Figure 1. Classification-based receptive field estimation.

Figure 1

(A) Linear models of neural response generation perform integration of stimulus features using a linear filter corresponding to the neuron's receptive field (RF). (B) Standard linear-nonlinear Poisson (LNP) model: a static memoryless nonlinearity is applied to the linear stimulus projection with subsequent Poisson spike generation. (C) The binary model assumed here generates spikes from the (noisy) linear projection through an explicit threshold operation. (D) Stimulus examples, e.g., image or spectrogram patches, are recast as vectors in order to estimate the linear filter in the binary model.
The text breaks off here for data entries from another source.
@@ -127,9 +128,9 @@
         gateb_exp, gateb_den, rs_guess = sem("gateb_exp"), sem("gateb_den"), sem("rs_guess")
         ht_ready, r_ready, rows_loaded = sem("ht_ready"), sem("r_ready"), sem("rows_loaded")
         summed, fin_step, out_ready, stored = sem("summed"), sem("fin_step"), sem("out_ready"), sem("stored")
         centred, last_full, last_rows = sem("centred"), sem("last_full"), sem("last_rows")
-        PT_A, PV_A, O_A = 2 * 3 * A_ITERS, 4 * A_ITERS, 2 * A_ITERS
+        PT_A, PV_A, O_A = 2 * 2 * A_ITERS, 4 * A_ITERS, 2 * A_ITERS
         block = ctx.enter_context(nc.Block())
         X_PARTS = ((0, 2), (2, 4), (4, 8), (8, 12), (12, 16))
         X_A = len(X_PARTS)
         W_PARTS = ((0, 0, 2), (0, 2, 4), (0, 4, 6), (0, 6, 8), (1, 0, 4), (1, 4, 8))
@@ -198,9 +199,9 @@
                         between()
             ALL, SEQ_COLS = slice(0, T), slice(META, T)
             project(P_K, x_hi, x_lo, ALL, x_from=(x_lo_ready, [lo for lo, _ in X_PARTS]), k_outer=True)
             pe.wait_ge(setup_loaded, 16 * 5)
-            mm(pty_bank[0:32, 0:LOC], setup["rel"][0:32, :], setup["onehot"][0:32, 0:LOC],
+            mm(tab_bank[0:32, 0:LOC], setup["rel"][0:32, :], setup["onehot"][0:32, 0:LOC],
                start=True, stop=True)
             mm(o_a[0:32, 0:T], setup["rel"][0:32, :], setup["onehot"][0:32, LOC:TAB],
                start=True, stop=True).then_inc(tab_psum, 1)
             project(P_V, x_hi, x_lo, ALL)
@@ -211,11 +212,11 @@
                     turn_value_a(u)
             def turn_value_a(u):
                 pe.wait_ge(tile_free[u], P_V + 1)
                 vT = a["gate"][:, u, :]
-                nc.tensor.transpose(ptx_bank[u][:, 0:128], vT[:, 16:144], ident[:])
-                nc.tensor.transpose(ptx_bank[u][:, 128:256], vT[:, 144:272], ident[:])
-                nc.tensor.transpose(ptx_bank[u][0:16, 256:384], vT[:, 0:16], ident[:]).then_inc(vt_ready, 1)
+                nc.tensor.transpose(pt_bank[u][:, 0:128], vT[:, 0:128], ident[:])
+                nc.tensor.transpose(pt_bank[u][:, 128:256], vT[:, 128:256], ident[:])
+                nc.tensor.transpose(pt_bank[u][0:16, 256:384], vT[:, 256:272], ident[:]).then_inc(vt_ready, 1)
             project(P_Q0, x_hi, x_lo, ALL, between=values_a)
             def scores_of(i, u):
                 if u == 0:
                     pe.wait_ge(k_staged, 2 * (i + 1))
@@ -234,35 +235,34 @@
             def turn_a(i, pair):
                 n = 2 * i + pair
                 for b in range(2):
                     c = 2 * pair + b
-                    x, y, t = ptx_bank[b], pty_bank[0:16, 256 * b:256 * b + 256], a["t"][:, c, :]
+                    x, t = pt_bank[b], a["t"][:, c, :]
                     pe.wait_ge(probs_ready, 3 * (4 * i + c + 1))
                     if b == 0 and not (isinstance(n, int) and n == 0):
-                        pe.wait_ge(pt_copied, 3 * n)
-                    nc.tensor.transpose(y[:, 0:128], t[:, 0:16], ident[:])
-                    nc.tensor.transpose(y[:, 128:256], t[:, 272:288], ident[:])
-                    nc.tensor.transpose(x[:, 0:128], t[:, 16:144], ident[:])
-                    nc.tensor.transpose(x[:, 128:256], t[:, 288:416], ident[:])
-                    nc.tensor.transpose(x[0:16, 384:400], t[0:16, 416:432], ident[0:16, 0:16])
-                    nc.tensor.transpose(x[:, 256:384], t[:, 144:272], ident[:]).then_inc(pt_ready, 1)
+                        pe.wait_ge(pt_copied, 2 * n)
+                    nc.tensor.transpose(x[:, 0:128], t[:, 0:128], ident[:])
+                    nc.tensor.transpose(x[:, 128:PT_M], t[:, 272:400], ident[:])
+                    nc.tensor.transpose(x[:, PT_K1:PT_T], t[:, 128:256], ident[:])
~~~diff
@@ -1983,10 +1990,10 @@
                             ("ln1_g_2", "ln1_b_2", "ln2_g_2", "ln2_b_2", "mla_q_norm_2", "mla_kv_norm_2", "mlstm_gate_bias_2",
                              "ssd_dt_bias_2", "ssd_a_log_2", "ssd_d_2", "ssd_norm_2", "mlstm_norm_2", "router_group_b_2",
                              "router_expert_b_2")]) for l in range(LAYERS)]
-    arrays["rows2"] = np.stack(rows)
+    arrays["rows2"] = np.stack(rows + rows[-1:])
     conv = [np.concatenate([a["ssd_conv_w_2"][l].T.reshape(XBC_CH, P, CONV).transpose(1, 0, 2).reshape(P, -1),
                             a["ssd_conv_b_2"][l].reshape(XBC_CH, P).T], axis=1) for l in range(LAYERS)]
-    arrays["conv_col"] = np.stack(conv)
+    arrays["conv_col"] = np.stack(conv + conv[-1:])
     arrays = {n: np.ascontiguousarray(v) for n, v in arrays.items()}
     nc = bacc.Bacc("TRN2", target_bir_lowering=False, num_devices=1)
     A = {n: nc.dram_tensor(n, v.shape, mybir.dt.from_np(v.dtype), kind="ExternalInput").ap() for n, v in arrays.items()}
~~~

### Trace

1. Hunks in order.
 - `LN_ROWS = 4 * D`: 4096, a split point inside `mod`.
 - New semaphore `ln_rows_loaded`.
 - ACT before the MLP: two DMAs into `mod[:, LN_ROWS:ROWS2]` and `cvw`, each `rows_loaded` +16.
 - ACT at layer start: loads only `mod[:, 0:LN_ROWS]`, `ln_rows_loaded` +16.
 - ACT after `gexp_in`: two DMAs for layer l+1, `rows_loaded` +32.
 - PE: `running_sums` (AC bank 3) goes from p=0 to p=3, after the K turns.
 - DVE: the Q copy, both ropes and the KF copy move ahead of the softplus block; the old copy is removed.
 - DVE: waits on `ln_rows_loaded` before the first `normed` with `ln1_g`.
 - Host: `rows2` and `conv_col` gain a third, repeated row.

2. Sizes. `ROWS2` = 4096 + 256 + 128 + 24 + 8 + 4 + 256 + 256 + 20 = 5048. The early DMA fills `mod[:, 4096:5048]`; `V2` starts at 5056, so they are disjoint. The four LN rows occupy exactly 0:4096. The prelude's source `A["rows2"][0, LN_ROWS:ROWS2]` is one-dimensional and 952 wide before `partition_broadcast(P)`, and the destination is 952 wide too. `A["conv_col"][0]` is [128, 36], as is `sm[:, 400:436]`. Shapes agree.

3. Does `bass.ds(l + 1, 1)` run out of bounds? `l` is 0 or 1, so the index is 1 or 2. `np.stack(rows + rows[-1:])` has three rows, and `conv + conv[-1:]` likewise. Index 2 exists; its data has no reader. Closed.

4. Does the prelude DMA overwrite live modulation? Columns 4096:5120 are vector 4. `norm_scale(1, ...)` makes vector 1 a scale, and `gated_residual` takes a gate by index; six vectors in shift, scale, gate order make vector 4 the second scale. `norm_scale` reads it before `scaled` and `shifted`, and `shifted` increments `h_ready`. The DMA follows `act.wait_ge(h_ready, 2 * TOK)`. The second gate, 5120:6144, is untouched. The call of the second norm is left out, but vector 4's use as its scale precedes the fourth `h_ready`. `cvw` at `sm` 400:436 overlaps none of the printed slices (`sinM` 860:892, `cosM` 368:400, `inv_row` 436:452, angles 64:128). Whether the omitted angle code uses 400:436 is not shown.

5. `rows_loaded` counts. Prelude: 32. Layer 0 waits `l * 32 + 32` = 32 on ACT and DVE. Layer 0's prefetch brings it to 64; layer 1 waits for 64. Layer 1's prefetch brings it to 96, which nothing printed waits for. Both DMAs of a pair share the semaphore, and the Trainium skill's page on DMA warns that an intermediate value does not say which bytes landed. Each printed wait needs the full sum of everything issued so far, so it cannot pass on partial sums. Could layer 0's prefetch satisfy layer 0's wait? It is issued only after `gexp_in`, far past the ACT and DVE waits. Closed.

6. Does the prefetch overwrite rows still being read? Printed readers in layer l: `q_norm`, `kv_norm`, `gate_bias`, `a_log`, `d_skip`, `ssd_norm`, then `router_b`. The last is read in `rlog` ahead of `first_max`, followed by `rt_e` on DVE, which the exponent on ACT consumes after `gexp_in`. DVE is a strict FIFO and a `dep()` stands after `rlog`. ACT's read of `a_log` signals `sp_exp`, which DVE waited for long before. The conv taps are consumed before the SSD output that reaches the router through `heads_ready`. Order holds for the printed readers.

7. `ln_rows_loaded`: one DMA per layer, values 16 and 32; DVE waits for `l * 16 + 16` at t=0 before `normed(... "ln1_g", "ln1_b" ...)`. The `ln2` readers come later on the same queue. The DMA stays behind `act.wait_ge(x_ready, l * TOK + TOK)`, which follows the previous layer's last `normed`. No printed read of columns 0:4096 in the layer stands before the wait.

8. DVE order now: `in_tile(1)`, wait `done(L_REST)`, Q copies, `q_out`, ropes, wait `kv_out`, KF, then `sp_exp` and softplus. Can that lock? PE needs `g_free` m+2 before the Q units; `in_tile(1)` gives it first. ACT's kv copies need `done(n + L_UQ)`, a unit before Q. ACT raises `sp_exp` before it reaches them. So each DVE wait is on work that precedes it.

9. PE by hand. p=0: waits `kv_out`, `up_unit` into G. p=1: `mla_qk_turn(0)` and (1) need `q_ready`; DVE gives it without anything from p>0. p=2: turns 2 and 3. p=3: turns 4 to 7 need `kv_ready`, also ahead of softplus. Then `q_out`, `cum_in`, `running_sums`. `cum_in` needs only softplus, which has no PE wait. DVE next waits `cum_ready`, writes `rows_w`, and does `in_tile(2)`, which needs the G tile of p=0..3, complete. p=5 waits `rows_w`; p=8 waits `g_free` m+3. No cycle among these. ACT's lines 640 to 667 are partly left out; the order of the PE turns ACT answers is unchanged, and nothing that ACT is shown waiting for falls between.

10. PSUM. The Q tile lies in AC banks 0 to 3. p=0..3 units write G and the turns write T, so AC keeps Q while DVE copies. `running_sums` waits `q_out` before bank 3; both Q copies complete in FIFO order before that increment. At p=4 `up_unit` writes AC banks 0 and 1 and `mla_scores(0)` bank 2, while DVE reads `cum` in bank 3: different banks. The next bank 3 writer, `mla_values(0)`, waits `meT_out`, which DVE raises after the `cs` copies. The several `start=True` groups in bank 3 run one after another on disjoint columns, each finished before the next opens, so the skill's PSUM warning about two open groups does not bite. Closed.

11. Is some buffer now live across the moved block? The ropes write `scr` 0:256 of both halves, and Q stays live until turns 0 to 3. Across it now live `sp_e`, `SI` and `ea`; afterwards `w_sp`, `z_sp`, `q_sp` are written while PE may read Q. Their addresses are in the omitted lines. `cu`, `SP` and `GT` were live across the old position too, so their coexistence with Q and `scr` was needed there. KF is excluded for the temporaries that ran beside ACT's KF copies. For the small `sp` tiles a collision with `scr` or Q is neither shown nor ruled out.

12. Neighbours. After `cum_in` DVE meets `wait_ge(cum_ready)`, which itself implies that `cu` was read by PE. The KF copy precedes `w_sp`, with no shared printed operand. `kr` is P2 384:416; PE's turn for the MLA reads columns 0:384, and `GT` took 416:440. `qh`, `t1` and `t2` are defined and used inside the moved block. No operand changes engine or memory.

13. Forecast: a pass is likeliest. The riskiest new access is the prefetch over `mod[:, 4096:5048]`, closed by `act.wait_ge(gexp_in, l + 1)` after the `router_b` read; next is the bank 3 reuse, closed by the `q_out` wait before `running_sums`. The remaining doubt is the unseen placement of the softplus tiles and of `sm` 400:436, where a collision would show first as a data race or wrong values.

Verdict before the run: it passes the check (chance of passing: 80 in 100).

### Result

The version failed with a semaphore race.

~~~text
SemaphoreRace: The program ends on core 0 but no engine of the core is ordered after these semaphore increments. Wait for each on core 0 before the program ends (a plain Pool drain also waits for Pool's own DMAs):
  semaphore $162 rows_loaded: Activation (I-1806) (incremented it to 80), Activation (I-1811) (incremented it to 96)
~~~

The binary responses recorded in experiments are used to label the resulting vectors as spike-eliciting (red) or non-spike-eliciting (gray). The proposed classification-based receptive field (CbRF) estimation method aims to identify the hyperplane that optimally separates the spike and non-spike classes in a high-dimensional space, whose dimensionality corresponds to the stimulus vectors' dimensionality. The box illustrates the principle in two dimensions: a large-margin classifier adjusts the separating hyperplane with normal vector k such that the risk of misclassifying stimulus examples is minimized. Misclassified stimulus examples are marked by white circles and their distance to the hyperplane by black lines. The estimate of the linear RF filter corresponds to the recast normal vector of the hyperplane.